If you’re living in pain, it may be little consolation, but you are now officially allowed to say ‘I told you so’. A new review of thousands of studies on people with chronic pain (for three months or more) suggests almost three times as many people are suffering than previous statistics estimated.
Researching pain is not as easy as you might think. For a start, your pain is yours, not anyone else’s – which means studies rely on what people tell their researchers. You can’t see pain. There is no simple scan or blood test that can put a number on pain, on how severe it is or how much it affects your life. What’s more, pain is a feature of multiple very different medical conditions, which is why there have been moves to recognise pain as a condition in its own right. There are thousands of studies out there for subjects like neuropathic (nerve-related) pain, fibromyalgia, chronic widespread pain and so on. But they often use different definitions for ‘severe’, ‘disabling’ or ‘widespread’. That means the researchers trawled through no fewer than 1,737 articles to find the 19 studies, looking at 140,000 adults in UK, which met their criteria.
This group of studies showed an average of 43% of people (ranging from 35-51%) suffer from chronic pain and one in seven with chronic widespread pain. That could mean 28 million people in the UK are affected. Perhaps not surprisingly, pain gets more common with age – from 14% in people aged 16-25 (still a worrying one in seven people) to 62% among the over-75s. Women are more likely than men to suffer from chronic pain and up to three in 10 people in the 18-40 age bracket may suffer daily.
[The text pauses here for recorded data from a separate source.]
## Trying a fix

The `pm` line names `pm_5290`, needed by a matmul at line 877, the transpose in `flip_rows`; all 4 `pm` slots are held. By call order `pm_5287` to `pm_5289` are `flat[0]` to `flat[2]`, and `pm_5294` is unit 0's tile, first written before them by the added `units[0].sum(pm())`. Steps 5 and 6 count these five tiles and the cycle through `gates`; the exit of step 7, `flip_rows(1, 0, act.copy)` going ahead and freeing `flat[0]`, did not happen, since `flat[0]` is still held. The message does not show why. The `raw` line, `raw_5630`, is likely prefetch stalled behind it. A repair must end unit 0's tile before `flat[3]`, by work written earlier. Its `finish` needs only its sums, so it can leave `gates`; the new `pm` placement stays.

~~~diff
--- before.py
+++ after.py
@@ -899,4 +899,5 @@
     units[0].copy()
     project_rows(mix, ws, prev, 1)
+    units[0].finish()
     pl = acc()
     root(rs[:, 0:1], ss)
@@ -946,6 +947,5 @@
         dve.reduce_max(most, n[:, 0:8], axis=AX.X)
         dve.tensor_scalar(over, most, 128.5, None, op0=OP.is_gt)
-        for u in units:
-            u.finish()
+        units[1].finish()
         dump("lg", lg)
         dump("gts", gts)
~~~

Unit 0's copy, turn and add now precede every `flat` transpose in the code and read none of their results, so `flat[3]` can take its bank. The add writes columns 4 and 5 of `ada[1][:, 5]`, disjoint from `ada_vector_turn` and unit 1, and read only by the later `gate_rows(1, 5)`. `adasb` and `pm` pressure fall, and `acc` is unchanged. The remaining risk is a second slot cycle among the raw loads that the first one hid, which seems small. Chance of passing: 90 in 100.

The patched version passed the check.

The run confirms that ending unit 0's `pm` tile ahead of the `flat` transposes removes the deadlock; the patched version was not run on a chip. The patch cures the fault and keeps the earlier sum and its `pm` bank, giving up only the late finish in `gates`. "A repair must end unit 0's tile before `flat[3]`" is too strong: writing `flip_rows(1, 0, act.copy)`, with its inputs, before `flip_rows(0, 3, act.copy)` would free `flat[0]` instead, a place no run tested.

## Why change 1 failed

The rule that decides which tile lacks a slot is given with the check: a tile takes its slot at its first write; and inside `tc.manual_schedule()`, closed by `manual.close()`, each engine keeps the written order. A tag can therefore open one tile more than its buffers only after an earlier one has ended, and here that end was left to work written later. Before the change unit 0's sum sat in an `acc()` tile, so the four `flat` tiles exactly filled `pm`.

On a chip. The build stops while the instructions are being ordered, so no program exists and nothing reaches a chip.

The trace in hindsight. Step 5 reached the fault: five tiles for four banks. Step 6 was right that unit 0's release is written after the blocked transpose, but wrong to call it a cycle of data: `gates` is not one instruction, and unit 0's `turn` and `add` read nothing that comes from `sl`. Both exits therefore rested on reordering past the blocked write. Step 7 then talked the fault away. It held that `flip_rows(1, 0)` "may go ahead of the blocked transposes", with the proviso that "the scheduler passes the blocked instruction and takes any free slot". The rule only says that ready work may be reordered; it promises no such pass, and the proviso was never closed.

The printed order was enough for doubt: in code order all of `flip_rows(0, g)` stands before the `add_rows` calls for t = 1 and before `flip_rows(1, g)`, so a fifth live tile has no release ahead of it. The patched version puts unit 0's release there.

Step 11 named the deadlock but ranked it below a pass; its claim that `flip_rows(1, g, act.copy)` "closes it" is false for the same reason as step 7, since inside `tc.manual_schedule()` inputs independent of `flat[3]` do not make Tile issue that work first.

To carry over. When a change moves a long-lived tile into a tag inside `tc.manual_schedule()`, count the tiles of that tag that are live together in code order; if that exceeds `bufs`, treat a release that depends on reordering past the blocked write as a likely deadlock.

Pain management and treatments
Some painful conditions can be treated – joint replacement surgery for osteoarthritis, for instance, can banish pain pretty much overnight. But surgery for low back pain is often more challenging, especially when it relates to more than one disc in the spine. People with inflammatory arthritis like rheumatoid arthritis or arthritis associated with psoriasisget multiple inflamed joints. And fibromyalgia involves tender, painful muscles and tendons all over your body.
As if the pain itself weren’t bad enough, there’s a vicious cycle. Living with chronic pain drags you down – it’s with you every time you climb the stairs, lift a bag or even make a cup of tea. Many people don’t even get respite when they’re sitting or lying completely still. So it’s hardly surprising it’s closely linked with depression. But depression is thought to affect the way our brains process pain, so the depression itself can worsen pain, which makes us more depressed, which …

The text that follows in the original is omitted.